Pet therapy is a type of therapy that uses specially trained animals to provide comfort and companionship to those in need. It has been used for centuries to help people with physical and mental health problems, including seniors.
Benefits of Pet Therapy
Reduce Stress and Anxiety
The presence of a pet can help to reduce feelings of stress and anxiety in seniors, especially those in aged care facilities. Petting an animal can also increase the production of hormones such as oxytocin, serotonin and dopamine, which are associated with lowering stress levels.
Improve Cognitive Function
Pet therapy may help to improve cognitive function in seniors who may be suffering from memory loss or dementia. Interaction with animals has been found to improve short-term memory recall, language abilities and overall mental alertness in seniors.

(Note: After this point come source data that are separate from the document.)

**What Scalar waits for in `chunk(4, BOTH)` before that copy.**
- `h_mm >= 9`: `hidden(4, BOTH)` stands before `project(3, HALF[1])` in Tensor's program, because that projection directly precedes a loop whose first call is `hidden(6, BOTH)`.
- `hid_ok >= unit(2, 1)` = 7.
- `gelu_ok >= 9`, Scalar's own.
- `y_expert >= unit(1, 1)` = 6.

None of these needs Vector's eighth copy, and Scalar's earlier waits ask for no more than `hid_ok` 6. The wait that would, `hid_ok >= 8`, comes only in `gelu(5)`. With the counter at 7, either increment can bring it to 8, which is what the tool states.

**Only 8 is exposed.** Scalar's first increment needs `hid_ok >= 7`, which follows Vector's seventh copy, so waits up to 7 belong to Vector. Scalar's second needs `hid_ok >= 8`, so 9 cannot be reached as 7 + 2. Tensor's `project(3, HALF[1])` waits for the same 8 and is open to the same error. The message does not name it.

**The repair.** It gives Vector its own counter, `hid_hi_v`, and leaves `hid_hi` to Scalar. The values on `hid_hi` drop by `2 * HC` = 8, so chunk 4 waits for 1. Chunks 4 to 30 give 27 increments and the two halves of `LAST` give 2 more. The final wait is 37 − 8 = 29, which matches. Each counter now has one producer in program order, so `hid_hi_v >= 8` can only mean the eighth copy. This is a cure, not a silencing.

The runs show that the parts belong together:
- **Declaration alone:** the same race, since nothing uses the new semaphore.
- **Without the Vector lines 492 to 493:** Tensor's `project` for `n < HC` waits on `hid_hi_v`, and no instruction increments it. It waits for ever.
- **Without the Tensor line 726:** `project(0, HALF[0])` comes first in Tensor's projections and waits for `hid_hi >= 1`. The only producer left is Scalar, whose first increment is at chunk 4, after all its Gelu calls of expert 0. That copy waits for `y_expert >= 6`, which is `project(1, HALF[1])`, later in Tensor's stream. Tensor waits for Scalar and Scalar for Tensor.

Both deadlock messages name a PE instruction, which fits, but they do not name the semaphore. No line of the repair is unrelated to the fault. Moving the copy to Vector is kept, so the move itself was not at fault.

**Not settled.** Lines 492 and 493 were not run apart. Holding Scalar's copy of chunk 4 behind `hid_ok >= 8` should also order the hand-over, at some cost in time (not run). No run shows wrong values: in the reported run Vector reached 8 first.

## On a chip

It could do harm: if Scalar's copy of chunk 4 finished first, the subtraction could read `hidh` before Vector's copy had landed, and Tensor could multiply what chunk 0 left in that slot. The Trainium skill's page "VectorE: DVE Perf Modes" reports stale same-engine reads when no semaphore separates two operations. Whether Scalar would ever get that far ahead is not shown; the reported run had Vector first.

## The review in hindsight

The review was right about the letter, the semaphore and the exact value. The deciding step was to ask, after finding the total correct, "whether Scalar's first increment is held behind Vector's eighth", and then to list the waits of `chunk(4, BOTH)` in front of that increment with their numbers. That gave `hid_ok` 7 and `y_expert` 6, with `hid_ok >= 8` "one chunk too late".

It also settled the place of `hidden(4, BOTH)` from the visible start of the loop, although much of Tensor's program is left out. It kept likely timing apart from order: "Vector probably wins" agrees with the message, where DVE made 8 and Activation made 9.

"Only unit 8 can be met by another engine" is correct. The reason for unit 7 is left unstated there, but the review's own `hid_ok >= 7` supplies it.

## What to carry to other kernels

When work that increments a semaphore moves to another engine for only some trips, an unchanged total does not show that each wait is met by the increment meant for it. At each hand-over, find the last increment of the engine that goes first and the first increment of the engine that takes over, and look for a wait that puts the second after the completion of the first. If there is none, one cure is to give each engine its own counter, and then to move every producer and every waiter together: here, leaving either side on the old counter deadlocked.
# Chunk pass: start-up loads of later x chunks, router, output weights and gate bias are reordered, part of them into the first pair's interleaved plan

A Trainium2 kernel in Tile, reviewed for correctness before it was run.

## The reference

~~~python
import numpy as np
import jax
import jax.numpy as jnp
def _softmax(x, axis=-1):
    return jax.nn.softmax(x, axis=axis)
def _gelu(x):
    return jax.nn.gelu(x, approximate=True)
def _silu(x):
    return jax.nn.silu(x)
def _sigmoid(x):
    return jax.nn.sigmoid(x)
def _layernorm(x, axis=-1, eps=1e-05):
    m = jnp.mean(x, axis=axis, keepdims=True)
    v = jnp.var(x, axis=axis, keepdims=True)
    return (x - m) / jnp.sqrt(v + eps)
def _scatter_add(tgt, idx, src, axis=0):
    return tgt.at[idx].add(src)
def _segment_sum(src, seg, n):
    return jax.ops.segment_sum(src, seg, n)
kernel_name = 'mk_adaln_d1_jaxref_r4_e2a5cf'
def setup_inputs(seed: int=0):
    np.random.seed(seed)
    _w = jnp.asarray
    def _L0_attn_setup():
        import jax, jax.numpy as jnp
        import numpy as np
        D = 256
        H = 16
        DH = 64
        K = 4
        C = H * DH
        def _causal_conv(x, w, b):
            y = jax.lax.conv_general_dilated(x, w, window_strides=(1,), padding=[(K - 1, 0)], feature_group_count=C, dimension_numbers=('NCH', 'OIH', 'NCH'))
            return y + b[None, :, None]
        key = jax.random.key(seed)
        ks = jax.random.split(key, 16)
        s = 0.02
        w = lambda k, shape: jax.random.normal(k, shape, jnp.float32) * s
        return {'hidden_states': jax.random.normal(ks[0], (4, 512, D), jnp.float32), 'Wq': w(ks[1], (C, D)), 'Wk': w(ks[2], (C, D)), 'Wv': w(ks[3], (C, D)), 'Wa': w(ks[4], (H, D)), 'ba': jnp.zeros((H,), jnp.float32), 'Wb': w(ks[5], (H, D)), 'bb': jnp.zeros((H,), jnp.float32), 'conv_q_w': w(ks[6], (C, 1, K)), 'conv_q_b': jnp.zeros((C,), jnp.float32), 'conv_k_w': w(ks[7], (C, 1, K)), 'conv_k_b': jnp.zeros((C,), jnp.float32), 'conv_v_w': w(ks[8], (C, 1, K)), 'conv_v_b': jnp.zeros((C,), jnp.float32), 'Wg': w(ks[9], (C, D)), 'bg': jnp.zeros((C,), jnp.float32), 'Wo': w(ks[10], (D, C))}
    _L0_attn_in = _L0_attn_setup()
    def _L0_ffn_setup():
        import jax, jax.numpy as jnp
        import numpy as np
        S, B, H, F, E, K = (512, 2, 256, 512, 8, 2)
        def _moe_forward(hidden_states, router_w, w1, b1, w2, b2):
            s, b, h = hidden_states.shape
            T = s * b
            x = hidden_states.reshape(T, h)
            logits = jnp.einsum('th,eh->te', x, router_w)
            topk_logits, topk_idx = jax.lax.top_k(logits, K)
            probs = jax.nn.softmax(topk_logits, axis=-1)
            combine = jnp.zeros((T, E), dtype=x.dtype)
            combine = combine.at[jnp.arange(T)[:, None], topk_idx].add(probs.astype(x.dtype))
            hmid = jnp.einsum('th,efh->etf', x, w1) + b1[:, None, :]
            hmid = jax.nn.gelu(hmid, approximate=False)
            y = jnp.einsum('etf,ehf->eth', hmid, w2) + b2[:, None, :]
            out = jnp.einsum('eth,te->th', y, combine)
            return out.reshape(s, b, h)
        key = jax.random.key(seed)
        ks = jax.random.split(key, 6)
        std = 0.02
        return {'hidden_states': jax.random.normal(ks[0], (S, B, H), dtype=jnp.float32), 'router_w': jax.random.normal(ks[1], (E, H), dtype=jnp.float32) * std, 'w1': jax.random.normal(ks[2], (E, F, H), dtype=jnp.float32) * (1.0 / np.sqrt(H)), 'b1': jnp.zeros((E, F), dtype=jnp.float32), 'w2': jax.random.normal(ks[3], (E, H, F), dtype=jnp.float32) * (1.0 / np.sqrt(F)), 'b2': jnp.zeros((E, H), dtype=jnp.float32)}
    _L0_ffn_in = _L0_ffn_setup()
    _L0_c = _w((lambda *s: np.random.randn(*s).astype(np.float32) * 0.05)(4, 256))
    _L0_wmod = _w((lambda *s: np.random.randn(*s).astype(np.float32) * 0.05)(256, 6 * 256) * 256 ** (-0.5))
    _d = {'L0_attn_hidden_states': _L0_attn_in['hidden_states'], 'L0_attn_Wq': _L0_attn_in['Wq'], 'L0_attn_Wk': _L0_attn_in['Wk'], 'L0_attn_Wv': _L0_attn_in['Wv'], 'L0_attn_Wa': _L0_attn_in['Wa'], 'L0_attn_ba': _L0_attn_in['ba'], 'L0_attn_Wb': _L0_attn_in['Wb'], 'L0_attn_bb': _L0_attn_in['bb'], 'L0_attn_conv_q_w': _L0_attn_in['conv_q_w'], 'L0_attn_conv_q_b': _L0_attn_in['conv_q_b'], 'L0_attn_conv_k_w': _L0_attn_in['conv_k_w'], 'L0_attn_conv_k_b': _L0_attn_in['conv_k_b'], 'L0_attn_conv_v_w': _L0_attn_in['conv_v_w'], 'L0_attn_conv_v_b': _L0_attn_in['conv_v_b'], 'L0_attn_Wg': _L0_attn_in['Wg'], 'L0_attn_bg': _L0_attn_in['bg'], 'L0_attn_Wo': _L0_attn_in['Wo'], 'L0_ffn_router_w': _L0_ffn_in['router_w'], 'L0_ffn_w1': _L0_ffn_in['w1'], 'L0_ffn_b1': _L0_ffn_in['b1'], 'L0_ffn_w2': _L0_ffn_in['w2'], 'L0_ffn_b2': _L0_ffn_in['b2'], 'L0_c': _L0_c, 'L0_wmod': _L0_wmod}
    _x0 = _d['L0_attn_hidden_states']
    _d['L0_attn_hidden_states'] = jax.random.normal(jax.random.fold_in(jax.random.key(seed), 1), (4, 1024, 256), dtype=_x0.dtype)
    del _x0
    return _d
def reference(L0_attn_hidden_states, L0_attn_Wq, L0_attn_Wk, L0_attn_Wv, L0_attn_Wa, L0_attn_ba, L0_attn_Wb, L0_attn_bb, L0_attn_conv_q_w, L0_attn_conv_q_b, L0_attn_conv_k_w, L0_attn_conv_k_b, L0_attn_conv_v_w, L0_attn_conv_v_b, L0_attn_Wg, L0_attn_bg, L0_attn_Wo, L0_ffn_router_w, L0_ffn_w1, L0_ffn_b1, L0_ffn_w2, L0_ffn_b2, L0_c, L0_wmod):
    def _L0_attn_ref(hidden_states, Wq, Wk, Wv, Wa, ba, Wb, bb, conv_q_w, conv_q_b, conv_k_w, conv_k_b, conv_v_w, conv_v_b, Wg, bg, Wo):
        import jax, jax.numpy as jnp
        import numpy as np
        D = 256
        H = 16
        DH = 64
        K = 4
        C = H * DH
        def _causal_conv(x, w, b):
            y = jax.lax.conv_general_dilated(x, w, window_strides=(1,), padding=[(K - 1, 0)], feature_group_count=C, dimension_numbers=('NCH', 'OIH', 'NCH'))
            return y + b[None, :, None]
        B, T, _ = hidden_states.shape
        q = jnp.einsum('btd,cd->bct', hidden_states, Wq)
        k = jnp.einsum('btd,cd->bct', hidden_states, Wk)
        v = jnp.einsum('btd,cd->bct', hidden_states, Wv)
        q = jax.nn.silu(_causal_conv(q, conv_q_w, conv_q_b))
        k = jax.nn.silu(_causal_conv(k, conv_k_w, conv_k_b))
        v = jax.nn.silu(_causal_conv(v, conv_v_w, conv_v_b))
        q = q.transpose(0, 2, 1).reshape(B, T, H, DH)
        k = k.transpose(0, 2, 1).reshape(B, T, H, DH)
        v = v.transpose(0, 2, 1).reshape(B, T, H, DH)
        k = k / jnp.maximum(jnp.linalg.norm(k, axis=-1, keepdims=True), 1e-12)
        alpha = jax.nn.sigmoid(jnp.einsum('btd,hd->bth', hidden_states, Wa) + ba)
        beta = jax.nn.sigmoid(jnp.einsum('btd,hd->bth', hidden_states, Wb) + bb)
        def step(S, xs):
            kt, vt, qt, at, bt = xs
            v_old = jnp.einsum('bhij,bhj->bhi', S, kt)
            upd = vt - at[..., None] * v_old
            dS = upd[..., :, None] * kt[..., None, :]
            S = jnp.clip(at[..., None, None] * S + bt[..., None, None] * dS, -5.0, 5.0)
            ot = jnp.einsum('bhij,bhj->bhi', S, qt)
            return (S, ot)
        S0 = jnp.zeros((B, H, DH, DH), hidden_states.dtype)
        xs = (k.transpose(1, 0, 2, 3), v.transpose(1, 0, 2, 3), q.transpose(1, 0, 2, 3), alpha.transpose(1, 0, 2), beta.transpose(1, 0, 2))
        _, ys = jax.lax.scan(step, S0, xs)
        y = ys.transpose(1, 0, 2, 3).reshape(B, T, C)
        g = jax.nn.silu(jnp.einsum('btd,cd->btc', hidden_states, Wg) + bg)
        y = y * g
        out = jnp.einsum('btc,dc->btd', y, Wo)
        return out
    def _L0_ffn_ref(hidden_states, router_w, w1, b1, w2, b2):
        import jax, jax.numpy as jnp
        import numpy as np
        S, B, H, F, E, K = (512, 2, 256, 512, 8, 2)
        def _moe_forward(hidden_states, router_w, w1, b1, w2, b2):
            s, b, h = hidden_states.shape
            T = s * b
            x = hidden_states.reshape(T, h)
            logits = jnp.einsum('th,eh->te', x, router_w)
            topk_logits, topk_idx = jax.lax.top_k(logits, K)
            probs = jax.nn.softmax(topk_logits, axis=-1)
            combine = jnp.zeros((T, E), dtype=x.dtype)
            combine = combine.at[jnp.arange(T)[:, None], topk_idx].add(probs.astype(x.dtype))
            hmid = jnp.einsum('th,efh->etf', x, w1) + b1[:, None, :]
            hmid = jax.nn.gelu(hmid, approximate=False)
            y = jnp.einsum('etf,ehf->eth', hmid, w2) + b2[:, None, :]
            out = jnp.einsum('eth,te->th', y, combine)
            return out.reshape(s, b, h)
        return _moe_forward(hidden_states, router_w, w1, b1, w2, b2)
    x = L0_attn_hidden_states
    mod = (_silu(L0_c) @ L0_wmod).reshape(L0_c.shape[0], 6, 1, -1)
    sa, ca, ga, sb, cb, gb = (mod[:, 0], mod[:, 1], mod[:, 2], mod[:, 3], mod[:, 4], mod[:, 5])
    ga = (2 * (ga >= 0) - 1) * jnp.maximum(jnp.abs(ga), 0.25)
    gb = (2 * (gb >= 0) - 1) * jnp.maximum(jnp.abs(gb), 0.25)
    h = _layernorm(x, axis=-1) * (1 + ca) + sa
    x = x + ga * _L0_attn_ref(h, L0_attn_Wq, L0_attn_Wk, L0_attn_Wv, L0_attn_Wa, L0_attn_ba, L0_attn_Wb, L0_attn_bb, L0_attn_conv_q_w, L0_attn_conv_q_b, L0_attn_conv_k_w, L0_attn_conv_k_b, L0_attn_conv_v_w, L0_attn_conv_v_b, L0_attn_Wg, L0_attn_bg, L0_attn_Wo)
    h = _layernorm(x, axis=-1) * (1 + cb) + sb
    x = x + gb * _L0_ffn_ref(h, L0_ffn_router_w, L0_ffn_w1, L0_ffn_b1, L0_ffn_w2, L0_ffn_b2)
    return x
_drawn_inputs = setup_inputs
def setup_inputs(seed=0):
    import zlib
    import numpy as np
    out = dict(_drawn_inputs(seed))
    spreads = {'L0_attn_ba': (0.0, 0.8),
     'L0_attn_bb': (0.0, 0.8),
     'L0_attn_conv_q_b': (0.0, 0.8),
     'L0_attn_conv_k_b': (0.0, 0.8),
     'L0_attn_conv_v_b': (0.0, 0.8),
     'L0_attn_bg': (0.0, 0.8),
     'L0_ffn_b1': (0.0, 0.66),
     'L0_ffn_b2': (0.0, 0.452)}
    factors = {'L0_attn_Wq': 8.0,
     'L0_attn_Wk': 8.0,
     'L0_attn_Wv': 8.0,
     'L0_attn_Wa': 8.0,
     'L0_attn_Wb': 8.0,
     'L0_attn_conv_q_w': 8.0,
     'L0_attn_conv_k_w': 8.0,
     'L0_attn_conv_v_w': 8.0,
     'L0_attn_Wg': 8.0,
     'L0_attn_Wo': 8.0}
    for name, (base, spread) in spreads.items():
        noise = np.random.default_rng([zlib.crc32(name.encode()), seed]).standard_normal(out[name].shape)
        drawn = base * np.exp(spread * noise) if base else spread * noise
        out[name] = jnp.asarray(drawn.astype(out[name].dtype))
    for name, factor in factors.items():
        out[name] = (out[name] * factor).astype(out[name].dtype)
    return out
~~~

Provide Companionship and Connection
Seniors often experience loneliness due to social isolation or the death of a spouse or close friend. Pets provide comfort through companionship that is unconditional and nonjudgmental.
Boost Cardiovascular Health
Studies have shown that pet therapy may help to lower blood pressure and overall cholesterol levels in seniors, which can lead to better cardiovascular health.
Though pet therapy is not a substitute for medical care, it can be an effective way to provide comfort and companionship for seniors in a safe and supportive environment. It is important to consult with a doctor or therapist before beginning any pet therapy program. They will be able to determine if pet therapy is the right choice for your loved one and provide guidance on how best to go about setting up the program.
Improve Blood Pressure
Regular interaction with a pet can help to lower blood pressure in seniors. Petting a dog or cat for only 10 minutes has been found to reduce systolic and diastolic blood pressure levels.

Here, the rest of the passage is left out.